1.1This test method provides detailed instructions for performing a quantitative evaluation of antimicrobial efficacy of a towelette when challenged against Staphylococcus aureus, Pseudomonas aeruginosa and Salmonella enterica. The method may be used with other microbial strains, though modification may be necessary to accommodate recovery.

1.2This quantitative method does not differentiate between mechanical removal of inoculum from a surface and chemical inactivation of the test microbe; rather, product efficacy is considered a combination of both attributes of a towelette-based formulation.
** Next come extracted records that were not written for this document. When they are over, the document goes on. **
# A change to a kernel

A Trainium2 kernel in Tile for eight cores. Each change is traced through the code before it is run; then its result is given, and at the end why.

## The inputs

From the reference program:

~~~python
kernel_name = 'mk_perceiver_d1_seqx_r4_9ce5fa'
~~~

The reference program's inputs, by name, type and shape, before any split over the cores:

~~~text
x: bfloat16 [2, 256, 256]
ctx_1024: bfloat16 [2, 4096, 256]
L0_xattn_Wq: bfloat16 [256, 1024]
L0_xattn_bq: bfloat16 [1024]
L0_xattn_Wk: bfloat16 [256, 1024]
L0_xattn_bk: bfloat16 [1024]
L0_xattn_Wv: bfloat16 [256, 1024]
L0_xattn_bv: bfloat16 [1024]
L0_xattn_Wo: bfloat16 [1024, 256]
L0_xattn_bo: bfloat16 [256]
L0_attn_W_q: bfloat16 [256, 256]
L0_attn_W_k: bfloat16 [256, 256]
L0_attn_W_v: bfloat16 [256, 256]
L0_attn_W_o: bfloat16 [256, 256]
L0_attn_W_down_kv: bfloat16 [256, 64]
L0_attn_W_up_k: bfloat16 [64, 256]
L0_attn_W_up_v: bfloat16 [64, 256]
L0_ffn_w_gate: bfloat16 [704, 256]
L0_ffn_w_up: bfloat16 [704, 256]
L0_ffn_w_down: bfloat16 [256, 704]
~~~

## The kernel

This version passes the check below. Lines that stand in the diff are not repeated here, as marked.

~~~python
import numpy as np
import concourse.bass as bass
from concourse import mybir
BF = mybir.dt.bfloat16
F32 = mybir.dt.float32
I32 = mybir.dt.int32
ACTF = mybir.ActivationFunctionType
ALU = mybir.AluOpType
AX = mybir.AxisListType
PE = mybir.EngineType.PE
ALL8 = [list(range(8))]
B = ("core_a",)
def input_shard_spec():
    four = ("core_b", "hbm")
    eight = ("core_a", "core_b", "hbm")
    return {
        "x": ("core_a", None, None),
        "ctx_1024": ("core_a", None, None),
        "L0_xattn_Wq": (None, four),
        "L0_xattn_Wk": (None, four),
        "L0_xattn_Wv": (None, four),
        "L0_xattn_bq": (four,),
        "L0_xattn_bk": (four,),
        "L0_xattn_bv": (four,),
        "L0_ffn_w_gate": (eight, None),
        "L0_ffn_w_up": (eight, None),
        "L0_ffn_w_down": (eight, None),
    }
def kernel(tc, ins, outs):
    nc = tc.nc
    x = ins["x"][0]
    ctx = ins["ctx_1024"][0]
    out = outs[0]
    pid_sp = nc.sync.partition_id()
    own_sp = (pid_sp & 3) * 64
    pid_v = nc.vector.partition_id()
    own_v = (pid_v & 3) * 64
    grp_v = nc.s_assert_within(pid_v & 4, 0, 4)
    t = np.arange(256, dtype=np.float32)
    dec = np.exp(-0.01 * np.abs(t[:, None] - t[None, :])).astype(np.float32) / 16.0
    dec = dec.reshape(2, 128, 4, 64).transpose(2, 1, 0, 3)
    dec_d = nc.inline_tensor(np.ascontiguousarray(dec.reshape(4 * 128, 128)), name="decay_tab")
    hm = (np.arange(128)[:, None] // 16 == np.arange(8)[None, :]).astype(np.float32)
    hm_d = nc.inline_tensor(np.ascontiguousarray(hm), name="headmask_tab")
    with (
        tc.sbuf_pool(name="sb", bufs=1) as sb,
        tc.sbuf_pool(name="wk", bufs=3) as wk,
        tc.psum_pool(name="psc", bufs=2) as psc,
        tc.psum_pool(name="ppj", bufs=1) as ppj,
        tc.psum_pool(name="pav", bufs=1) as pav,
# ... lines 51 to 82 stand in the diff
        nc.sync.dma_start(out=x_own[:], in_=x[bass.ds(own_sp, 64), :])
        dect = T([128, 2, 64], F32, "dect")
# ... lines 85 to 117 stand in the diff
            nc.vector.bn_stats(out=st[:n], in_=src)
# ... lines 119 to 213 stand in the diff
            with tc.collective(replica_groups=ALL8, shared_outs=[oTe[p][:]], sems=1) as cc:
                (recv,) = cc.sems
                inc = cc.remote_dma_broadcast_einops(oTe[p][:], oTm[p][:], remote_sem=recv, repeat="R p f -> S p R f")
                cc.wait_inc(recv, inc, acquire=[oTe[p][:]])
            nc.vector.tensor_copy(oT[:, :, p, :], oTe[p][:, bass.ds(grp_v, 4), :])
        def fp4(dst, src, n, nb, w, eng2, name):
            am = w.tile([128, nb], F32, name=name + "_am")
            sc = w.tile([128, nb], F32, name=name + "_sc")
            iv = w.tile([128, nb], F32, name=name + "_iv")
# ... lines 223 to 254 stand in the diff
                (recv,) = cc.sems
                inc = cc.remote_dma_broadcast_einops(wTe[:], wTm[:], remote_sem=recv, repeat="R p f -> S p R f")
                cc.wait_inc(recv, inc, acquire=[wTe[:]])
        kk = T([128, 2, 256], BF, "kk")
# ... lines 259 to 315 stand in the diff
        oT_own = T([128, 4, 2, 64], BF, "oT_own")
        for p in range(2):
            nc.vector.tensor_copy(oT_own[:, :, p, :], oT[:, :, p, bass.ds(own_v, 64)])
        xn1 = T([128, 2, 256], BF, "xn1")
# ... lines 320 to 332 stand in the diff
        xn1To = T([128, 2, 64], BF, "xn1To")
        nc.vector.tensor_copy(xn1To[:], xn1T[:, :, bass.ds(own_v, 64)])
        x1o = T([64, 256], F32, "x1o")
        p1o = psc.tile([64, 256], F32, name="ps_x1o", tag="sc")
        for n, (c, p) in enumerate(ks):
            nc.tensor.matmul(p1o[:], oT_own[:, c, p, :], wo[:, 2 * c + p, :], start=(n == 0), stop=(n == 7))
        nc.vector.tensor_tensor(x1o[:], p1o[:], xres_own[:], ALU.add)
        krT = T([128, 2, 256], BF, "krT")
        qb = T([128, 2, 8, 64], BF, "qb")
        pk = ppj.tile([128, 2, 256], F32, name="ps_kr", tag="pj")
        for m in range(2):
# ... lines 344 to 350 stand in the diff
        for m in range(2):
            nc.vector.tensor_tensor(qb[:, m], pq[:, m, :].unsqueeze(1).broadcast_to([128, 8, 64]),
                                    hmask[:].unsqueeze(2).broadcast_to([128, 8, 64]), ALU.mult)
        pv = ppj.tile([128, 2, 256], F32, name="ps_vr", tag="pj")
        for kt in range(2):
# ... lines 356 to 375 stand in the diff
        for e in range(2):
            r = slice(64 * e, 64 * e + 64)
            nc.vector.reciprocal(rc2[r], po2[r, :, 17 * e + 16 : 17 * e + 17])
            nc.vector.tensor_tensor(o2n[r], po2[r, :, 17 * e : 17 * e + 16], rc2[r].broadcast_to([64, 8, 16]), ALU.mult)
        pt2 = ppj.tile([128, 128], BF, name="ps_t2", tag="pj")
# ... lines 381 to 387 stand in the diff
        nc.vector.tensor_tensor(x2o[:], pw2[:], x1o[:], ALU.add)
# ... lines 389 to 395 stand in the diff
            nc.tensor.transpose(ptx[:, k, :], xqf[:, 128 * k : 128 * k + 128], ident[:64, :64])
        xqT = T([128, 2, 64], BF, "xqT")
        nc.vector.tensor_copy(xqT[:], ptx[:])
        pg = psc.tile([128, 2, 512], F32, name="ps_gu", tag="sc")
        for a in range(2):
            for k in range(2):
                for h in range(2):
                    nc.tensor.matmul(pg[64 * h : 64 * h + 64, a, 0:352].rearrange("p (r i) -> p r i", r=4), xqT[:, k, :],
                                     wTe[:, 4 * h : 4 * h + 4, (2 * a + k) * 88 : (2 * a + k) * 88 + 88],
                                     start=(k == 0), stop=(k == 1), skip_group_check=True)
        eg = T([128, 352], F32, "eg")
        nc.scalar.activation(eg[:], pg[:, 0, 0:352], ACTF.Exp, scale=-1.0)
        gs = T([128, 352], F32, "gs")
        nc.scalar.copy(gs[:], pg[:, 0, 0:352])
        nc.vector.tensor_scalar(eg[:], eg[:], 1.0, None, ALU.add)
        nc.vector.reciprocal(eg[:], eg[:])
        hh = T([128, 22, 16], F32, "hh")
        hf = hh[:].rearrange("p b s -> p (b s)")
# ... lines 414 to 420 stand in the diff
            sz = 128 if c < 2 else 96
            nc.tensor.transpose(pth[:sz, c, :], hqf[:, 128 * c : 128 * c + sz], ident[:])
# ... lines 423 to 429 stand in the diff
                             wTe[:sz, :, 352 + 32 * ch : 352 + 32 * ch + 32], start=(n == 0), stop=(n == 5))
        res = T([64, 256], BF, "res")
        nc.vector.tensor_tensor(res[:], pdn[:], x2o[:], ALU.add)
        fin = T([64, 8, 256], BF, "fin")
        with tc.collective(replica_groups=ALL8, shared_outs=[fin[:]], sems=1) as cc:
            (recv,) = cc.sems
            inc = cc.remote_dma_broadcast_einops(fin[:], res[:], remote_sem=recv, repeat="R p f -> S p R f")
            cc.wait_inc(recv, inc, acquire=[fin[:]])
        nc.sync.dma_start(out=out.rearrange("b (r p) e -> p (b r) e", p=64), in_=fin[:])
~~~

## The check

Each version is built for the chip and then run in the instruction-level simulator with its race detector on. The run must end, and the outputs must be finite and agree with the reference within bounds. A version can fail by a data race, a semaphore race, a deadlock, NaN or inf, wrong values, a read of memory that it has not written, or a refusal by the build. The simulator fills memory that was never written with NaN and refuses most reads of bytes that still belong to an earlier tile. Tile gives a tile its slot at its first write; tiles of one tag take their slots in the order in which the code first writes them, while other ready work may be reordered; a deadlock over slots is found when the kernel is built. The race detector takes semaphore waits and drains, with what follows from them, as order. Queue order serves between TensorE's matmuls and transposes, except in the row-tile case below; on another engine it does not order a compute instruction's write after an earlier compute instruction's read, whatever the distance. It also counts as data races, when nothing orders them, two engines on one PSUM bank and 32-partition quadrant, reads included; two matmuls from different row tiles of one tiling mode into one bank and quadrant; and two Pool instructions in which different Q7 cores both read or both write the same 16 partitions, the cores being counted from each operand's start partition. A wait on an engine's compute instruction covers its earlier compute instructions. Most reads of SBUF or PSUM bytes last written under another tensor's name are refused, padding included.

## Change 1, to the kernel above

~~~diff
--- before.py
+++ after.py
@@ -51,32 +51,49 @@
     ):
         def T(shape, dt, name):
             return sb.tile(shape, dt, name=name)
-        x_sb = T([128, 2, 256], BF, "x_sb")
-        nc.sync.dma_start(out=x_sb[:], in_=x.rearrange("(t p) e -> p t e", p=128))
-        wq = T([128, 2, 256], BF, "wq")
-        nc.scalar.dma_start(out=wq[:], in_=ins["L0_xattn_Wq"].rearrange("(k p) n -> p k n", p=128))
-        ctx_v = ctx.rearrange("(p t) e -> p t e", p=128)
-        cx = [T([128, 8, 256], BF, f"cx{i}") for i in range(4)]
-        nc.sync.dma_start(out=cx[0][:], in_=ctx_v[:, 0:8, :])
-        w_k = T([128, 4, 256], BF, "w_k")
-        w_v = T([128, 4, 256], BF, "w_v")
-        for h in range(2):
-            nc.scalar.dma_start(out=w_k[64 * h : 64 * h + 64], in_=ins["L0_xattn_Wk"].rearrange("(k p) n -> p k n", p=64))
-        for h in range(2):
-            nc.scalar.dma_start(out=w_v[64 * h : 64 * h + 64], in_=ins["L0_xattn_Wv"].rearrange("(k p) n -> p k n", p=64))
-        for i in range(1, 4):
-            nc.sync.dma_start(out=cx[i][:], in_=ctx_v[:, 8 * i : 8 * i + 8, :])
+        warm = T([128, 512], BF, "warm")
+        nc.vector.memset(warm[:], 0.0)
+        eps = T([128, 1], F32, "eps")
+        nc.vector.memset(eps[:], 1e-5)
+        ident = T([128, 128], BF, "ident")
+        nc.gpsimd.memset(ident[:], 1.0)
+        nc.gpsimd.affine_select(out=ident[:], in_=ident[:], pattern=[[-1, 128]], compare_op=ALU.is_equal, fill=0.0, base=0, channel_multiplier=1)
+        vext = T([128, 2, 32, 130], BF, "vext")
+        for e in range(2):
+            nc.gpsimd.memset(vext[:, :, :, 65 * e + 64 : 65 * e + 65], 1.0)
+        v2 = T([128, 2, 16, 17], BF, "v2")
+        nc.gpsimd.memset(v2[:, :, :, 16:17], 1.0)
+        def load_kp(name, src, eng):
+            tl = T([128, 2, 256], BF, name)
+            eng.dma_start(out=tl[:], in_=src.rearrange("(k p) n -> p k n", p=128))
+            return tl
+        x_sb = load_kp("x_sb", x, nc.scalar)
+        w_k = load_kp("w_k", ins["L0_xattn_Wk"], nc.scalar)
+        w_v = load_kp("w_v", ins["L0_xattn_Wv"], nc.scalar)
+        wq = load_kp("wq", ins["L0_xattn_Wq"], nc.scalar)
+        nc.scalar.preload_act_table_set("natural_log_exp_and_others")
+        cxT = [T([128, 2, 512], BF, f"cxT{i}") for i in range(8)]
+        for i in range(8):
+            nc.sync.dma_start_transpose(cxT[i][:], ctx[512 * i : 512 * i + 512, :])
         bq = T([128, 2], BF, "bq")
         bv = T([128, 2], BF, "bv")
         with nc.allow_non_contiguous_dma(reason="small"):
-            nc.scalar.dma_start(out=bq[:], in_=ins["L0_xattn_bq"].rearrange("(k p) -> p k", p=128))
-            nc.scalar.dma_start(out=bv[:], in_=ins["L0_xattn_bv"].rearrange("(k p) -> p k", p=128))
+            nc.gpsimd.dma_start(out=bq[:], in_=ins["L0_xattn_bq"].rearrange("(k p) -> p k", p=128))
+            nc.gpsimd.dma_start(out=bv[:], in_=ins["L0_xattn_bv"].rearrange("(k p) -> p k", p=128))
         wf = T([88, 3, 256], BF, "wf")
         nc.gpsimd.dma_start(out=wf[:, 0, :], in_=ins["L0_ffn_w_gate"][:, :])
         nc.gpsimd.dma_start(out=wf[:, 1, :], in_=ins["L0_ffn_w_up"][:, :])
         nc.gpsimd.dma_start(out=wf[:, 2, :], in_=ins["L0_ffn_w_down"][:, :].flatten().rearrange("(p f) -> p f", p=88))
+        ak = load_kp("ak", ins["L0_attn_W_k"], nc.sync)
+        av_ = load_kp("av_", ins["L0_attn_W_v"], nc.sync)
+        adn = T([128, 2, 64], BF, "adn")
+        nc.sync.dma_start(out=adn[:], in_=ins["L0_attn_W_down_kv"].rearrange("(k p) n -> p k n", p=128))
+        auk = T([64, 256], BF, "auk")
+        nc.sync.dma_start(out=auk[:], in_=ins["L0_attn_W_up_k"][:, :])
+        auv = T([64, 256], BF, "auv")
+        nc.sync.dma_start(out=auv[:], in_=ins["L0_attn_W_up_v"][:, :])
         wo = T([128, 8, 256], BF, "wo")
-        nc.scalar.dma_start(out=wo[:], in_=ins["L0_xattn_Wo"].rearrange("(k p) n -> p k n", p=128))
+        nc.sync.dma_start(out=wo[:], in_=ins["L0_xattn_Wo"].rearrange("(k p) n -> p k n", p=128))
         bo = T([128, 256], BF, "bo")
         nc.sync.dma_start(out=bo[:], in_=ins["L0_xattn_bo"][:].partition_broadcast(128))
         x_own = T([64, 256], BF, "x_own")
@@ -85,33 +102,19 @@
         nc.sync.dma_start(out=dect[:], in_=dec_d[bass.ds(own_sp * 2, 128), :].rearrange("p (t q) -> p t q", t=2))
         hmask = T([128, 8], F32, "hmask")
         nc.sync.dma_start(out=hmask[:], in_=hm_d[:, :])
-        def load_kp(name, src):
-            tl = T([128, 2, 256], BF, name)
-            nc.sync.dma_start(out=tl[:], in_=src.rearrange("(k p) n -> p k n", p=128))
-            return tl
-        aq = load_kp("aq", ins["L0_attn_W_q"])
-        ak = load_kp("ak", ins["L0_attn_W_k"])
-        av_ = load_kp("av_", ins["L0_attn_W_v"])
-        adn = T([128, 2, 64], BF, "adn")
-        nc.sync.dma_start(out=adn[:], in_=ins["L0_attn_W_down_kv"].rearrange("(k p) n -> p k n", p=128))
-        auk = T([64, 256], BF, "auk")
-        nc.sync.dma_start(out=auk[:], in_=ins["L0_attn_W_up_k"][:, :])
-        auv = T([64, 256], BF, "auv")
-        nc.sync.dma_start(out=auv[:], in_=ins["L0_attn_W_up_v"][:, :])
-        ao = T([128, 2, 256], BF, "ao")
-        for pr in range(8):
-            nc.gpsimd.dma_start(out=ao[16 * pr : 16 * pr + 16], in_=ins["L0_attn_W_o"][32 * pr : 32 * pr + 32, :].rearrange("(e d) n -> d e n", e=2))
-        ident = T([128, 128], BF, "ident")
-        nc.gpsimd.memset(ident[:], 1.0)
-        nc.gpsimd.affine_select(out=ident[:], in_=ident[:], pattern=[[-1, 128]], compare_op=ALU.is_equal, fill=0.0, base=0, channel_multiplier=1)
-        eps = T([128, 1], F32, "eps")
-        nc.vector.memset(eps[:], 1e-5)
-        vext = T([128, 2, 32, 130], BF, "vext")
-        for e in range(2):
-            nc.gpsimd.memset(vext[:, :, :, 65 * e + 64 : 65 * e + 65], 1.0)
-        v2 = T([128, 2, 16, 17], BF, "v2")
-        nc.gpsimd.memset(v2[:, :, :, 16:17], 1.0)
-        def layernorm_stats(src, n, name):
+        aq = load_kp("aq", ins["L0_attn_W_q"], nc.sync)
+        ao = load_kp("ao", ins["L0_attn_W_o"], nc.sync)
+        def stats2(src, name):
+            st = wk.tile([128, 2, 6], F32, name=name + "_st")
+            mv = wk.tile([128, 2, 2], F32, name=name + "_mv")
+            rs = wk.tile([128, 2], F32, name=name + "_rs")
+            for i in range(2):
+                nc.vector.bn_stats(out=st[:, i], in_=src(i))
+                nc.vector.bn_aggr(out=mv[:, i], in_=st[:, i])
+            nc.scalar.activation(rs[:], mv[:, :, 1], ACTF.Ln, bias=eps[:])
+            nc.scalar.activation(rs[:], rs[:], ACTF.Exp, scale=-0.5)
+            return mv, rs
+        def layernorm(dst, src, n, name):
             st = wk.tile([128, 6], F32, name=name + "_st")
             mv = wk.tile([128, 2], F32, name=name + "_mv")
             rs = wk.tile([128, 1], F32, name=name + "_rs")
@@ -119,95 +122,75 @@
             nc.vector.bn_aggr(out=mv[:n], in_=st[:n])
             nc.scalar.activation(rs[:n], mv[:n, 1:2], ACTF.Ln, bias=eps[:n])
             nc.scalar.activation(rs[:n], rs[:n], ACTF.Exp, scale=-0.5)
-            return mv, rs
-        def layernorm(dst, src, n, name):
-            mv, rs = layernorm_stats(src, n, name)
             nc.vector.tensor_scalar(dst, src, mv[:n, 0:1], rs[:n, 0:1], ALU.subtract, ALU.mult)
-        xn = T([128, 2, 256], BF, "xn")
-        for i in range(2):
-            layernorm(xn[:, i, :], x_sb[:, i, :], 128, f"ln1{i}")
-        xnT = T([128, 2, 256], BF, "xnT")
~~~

1.3It is the responsibility of the investigator to determine whether Good Laboratory Practices (GLP Standards—40 CFR, Part 160 of FIFRA) are required and to follow them when appropriate.

1.4This standard may involve the use of hazardous materials, chemicals and infectious microorganisms and should be performed only by persons with formal training in microbiology.

1.5Strict adherence to the protocol is necessary for the validity of the test results.

1.6The values stated in SI units are to be regarded as standard. No other units of measurement are included in this standard.

1.7This standard does not address specific product performance standards established by regulatory authorities; see Section 10, Note 2 for details.

1.8This standard does not purport to address all of the safety concerns, if any, associated with its use. It is the responsibility of the user of this standard to establish appropriate safety and health practices and determine the applicability of regulatory limitations prior to use.